DÉCOUVRIR L’ARTICLE DE JEAN-LUC COUGY SUR L’EXPOSITION

QUAND LE JAZZ RENCONTRE L’ART CONTEMPORAIN – CONCERT

Concert de Jazz de Clovis Nicolas – En savoir plus

TRACES

Pascale Hugonet et Patrice Barthès, les deux artistes présentés à la N5 Galerie en ce début d’année 2021, entretiennent une méticuleuse évocation du temps passé, transformée en signes pour mettre à distance le réel. Le temps se fait trace, l’écrit acte graphique à part entière et communique ainsi la pensée de la main aux yeux. De l’influence d’un événement surgit alors une empreinte contemporaine qui change notre perception des choses.

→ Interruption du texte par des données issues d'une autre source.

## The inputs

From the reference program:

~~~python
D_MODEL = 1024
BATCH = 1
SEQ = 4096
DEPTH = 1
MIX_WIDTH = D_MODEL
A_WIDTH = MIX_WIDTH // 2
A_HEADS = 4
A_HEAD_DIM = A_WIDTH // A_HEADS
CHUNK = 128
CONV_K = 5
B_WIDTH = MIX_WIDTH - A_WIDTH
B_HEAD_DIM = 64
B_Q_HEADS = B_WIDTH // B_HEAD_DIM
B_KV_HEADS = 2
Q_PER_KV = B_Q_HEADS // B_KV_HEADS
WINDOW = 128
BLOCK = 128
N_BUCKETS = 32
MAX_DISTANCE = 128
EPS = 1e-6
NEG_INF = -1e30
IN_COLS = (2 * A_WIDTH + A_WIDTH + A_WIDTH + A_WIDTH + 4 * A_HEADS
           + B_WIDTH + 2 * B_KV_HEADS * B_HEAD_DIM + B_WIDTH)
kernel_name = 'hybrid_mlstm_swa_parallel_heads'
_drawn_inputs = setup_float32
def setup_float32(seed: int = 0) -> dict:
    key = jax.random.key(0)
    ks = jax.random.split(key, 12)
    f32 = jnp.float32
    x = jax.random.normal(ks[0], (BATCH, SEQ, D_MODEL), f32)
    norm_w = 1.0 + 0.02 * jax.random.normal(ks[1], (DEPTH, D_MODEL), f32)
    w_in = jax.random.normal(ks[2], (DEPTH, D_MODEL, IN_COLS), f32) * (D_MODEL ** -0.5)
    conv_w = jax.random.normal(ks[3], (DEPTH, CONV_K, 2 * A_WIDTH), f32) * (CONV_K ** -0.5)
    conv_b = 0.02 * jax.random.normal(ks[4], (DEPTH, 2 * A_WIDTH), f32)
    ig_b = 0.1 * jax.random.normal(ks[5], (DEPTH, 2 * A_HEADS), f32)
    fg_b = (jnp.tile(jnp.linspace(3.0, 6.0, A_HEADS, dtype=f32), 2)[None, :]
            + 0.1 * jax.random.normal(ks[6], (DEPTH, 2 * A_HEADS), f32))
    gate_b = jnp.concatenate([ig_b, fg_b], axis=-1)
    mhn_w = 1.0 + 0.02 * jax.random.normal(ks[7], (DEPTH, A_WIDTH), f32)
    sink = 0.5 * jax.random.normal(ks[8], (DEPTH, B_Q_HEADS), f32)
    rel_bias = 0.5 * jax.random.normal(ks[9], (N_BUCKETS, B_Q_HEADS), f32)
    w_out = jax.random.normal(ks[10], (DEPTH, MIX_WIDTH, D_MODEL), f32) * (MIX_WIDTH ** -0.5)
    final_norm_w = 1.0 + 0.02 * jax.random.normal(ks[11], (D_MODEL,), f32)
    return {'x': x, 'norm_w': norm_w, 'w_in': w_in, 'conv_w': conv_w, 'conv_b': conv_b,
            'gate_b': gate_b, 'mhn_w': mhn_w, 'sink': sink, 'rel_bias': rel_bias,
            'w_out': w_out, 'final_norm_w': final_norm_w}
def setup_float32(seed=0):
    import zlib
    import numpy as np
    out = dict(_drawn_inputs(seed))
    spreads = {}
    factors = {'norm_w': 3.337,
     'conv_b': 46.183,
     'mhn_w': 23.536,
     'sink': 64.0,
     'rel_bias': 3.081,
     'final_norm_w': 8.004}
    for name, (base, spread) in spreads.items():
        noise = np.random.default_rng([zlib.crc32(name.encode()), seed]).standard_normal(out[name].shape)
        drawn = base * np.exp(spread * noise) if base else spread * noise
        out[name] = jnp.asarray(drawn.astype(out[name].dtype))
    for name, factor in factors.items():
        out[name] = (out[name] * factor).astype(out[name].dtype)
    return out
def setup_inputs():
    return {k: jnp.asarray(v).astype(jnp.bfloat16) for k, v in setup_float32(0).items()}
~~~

L’origine du travail de Pascale Hugonet est aussi histoire de double question. D’abord, le temps. Non pas le temps qui se mesure, mais celui plus poétique, plus existentiel, celui qui se perçoit. Ensuite vient l’écriture. Celle qui pourrait être un « au-delà du langage » (R.Barthes), une volonté de signifier autrement, contre la norme du lisible. L’écriture illisible pour évoquer le non-dit, l’interdit, ce qui fait écart ou lien entre le dicible et l’indicible. L’artiste engage alors, à l’atelier et sur des supports en cire, un travail graphique (voire géographique) sur le signe, la trace, l’écriture spéculaire (en miroir), la répétition du geste comme engagement physique du temps en mouvement.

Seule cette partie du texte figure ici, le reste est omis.